Switching broadband suppliers looks set to get easier for UK net users.
Ofcom said it had complaints from a "significant minority"
Regulator Ofcom has drawn up new rules to address complaints from the "significant minority" who struggle to move to a new high-speed service.
It said the rules would streamline procedures and would replace the voluntary code that broadband firms have abided by before now.
Ofcom said it was getting "increasing" complaints about the difficulties of shifting from one net firm to another.
Broadband has proved hugely popular in the UK and now more than 75% of all net connections in British homes are through fast net links.
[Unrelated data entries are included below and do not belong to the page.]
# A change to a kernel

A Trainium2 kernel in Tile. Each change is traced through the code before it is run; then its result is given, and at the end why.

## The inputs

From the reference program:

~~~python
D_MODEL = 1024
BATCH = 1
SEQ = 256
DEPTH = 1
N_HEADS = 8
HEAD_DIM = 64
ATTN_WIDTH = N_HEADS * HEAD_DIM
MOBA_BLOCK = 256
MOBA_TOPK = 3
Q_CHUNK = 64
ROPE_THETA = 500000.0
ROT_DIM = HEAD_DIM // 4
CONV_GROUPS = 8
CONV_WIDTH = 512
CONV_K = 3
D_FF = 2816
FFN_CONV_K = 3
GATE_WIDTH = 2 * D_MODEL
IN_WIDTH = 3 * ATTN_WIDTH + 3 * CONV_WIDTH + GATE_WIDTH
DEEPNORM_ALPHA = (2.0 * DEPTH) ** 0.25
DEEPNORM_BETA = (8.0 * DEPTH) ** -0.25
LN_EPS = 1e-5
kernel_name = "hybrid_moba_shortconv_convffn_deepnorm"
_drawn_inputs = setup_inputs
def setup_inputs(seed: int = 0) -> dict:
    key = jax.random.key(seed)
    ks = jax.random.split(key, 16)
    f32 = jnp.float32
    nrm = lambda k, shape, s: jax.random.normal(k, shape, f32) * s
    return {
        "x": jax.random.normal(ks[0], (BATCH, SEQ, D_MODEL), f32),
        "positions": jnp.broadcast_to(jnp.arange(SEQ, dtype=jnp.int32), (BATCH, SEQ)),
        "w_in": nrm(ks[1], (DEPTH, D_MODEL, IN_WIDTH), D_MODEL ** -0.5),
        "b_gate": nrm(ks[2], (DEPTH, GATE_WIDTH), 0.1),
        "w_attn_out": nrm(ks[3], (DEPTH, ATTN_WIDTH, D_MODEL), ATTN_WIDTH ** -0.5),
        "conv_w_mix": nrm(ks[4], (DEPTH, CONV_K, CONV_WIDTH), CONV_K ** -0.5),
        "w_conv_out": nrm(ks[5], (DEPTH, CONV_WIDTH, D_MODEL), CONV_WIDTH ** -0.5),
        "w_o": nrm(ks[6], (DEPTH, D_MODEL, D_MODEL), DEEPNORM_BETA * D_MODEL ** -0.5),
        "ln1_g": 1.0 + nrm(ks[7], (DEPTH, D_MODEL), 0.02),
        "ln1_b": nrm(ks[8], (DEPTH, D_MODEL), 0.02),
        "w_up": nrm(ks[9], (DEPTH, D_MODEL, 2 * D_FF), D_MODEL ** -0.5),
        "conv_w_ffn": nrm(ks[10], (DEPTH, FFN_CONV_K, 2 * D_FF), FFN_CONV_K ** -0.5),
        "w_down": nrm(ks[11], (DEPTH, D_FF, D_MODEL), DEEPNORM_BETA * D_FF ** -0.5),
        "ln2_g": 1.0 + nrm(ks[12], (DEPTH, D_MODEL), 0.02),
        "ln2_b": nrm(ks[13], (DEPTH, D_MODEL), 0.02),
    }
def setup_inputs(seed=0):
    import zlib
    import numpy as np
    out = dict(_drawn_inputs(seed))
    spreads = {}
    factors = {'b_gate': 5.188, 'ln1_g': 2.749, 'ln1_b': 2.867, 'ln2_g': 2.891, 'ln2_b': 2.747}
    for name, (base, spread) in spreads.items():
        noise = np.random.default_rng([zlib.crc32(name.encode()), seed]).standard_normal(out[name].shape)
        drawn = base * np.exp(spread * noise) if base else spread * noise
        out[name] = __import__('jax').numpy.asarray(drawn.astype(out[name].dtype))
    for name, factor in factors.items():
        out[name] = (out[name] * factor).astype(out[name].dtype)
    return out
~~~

Many net users have been prompted to try to pay less for their high-speed link by switching as new firms enter the broadband market. Cost comparison website USwitch estimates that up to 234,000 people move broadband supplier every month.
Ofcom said 83% of those who had moved supplier had little trouble, but it still saw complaints from many who had encountered problems.
Many of the problems revolve around the Migration Authorisation Codes (Mac) issued to those who want to switch.
Ofcom said it was getting "increasing" complaints from consumers who are unable to get a Mac from the supplier they wish to leave.
As a result Ofcom is making the issuing of a Mac part of the regulations governing net service firms. From 14 February 2007 broadband firms will be obliged to issue a Mac on request and will not be allowed to charge for it.
The regulator said it was also working with broadband firms to investigate the circumstances under which firms refuse to issue a Mac and look for ways around these bottlenecks.
Another big bottleneck, and which gave rise to more than 50% of the complaints made about switching broadband, was the existence of a "tag" or "marker" on the telephone line to be used for broadband.
This stops a telephone line being used for a new broadband service because the tag suggests it is already being used for a high-speed net link.
Ofcom said improving the process of issuing a Mac would stop some of the instances where a tag or marker stalled a move from one broadband supplier to another.
It added that the new rules governing switching made might mean other reasons for a tag being put on a line might disappear as they try to ensure "technical or operational problems" do not stop consumers moving supplier.